WHAT HAVE WE LEARNED FROM THE TOPIC?

Article 1170 of the Civil Code provides that those who in the performance of their obligations are guilty of fraud,
negligence, or delay, and those who in any manner contravene the tenor thereof, are liable for damages. Contravening
the tenor of the obligation includes any illicit act or omission which impairs the strict and faithful fulfillment of the obligation
and every kind of defective performance.

Issue:
Whether or not Sanico is liable for damages?
Facts:
Colipano and her daughter were paying passengers in the jeepney operated by Sanico, which was driven by Castro.

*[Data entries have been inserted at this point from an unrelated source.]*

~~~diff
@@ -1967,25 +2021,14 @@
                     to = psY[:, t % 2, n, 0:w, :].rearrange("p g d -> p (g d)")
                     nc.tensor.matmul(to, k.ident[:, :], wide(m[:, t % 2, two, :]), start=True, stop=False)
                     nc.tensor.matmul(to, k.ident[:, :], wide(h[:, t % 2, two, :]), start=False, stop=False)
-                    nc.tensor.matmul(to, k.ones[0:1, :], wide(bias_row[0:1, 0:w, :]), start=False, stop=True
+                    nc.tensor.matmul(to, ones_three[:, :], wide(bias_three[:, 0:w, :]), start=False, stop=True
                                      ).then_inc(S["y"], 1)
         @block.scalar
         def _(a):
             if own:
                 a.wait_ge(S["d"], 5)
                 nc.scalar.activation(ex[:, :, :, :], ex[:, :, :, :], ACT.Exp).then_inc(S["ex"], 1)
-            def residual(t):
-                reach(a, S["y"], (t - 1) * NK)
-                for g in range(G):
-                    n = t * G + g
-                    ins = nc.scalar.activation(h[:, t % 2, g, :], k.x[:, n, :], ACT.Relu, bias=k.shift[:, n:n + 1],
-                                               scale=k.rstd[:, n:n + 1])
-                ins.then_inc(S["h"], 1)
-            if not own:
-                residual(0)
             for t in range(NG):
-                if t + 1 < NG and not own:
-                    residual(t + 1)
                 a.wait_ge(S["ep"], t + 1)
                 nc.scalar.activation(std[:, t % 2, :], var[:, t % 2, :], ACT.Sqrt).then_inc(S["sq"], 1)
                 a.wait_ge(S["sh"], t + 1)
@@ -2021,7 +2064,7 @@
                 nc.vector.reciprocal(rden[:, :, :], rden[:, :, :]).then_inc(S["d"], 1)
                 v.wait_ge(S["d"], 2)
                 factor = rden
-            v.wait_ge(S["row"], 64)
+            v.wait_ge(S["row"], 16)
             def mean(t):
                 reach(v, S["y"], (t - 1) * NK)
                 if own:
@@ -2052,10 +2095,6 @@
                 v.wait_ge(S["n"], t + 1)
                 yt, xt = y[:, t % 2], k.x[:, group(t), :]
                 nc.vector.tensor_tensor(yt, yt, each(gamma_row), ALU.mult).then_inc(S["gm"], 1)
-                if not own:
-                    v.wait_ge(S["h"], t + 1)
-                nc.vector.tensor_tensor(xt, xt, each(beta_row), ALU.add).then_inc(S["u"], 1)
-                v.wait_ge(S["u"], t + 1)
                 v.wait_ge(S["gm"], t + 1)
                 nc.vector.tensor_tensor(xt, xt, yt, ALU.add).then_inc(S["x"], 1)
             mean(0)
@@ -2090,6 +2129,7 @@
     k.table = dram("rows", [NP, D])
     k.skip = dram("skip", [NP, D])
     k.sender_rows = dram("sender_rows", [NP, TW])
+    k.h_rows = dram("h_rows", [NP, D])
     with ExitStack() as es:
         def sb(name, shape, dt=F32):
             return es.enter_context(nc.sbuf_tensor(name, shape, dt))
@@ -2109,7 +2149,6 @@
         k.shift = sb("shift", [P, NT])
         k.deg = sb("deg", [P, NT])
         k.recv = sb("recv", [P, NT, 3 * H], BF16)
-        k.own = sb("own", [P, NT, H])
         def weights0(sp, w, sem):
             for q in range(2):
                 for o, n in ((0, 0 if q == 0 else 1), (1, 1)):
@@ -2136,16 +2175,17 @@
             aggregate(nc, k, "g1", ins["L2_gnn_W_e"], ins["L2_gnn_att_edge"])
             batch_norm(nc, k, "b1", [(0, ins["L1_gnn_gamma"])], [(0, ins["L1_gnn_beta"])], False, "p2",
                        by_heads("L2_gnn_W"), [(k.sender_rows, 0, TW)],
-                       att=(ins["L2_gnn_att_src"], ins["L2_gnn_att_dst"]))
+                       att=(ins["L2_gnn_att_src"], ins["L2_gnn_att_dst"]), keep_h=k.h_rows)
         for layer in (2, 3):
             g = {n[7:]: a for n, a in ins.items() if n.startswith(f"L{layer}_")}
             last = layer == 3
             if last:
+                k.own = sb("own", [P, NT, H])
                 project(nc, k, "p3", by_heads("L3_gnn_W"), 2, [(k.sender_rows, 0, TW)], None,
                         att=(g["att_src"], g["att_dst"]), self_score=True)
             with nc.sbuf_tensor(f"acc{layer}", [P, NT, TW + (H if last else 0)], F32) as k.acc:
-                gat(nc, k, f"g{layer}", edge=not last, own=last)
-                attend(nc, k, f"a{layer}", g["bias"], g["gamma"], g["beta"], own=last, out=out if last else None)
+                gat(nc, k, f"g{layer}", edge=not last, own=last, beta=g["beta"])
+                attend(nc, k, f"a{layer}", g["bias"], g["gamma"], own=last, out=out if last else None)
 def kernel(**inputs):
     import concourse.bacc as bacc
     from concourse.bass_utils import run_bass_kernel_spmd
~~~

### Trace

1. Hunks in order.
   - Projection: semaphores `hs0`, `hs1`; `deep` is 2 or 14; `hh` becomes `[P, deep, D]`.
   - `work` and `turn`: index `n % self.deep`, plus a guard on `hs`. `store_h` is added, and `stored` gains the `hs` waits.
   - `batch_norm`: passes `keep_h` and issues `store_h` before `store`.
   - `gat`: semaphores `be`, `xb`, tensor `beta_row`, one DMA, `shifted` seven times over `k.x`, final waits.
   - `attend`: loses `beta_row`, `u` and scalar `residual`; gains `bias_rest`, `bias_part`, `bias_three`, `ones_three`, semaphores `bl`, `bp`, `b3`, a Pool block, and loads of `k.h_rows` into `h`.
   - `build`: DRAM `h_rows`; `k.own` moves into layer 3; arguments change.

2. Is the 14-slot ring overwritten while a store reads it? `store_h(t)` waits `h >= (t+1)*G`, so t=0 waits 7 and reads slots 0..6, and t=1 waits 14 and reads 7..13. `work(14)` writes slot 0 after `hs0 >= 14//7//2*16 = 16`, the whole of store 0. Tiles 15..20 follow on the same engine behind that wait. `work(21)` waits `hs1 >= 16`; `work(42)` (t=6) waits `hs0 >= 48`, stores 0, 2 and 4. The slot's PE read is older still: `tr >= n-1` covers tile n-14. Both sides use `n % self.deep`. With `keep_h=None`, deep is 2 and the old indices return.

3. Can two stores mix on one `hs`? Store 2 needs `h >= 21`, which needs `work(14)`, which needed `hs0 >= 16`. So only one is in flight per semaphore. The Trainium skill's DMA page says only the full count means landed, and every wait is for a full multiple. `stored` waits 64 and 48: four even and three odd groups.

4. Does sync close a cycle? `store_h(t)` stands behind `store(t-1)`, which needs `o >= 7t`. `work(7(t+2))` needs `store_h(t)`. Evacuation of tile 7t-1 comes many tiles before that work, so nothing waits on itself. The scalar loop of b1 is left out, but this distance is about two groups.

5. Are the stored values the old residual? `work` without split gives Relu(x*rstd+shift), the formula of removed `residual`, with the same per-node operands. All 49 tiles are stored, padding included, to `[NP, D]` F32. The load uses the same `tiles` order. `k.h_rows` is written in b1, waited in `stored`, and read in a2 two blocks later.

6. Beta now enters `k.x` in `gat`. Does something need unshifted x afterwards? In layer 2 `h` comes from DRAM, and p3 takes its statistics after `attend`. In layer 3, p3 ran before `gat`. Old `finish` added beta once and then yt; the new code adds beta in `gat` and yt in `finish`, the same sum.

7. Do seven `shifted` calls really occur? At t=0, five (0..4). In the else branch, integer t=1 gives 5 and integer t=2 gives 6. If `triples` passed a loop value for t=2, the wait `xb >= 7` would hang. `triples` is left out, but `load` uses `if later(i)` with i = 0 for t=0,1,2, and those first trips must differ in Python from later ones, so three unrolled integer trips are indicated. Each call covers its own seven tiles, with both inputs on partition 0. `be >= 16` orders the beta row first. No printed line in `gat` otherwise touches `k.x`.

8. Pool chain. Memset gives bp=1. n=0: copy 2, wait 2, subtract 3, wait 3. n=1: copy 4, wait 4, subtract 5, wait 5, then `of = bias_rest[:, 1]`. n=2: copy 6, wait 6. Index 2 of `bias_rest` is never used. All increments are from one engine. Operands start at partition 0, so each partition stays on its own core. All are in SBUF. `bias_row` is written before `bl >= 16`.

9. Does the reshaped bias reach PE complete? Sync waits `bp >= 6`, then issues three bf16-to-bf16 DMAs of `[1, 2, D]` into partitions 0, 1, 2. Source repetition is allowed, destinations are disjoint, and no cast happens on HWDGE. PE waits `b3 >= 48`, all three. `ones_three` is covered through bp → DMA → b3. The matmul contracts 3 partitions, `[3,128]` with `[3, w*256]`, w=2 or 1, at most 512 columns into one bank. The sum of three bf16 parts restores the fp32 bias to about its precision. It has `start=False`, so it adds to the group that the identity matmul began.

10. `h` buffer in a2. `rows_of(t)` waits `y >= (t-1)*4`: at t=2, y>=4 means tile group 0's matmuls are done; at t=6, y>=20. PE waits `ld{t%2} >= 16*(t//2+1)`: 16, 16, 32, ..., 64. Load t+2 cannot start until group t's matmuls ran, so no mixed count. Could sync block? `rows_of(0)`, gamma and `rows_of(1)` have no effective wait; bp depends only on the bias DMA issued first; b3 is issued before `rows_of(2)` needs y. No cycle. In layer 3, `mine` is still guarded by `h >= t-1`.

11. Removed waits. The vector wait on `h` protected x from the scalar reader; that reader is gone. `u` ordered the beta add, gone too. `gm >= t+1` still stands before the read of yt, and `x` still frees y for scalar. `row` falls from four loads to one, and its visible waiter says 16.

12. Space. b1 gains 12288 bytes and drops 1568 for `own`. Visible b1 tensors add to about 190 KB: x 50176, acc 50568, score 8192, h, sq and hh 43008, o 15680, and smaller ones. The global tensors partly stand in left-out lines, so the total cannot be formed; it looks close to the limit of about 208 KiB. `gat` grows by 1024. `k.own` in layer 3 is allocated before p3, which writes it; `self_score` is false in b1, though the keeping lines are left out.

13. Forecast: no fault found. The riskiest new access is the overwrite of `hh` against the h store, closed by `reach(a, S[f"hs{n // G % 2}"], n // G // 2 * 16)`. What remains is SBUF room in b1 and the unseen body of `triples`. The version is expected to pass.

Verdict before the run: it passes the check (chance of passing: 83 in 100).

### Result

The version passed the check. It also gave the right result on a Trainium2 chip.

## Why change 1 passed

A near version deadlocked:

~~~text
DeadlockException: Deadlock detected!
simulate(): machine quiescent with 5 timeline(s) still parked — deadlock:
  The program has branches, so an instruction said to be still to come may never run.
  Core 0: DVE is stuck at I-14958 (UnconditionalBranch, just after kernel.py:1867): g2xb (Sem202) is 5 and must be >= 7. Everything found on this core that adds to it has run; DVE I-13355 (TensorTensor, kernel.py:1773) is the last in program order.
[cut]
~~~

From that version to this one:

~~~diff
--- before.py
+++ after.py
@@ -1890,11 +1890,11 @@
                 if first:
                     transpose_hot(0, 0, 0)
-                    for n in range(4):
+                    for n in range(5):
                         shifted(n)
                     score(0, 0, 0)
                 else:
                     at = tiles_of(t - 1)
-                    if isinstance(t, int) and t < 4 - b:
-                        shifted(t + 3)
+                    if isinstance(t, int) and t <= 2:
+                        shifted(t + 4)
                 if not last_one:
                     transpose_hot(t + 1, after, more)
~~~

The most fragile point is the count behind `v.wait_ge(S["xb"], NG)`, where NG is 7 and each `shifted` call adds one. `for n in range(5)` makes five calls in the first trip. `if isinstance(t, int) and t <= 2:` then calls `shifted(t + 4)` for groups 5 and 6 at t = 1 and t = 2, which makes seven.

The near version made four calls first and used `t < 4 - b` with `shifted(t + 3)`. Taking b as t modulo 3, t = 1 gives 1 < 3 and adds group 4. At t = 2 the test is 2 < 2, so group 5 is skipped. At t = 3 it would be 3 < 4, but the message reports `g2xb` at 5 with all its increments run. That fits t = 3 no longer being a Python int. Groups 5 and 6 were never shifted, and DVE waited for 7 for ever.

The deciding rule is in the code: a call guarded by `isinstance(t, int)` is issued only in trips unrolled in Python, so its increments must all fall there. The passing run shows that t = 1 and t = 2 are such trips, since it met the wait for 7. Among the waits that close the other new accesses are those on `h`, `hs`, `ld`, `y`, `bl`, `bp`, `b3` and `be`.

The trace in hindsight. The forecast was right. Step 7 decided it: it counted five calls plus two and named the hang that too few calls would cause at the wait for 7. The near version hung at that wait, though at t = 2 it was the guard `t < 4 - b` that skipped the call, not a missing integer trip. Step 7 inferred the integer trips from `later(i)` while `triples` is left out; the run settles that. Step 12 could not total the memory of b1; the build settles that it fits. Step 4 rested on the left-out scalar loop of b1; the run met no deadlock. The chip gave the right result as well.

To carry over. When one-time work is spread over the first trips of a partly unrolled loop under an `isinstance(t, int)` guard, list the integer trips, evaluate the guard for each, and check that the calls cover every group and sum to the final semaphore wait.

Colipano was made to sit on an empty beer case at the edge of the rear entrance/exit of the jeepney with her sleeping
child on her lap. At an uphill incline, the jeepney slid backwards and Colipano pushed both her feet against the step board
but the step board was wet and her left foot slipped and got crushed between the step board and a coconut tree which
the jeepney bumped. Colipano’s leg was badly injured and was eventually amputated.
RULING:
Here, making Colipano sit on the empty beer case was a clear showing of how Sanico contravened the tenor of his
obligation to safety transport Colipano from the place of departure to the place of destination as far as human care and
foresight can provide. Therefore, Sanico is liable for damages. Since the cause of action is based on a breach of a contract
of carriage, the liability of Sanico is direct as the contract is between him and Colipano. Castro, being merely the driver of
Sanico's jeepney, cannot be made liable as he is not a party to the contract of carriage. Since Castro was not a party to
the contract of carriage, Colipano had no cause of action against him and the pomplaint against him should be dismissed.
Although he was driving the jeepney, he was a mere employee of Sanico, who was the operator and owner of the
jeepney. The obligation to carry Colipano safely to her destination was with Sanico. In fact, the elements of a contract of
carriage existeid between Colipano and Sanico: consent, as shown when Castro, as employee of Sanico, accepted
Colipano as a passenger when he allowed Colipano to board the jeepney, and as to Colipano, when she boarded the
jeepney; cause or consideration, when Colipano, for her part, paid her fare; and, object, the transportation of Colipano
from the place of departure to the place of destination.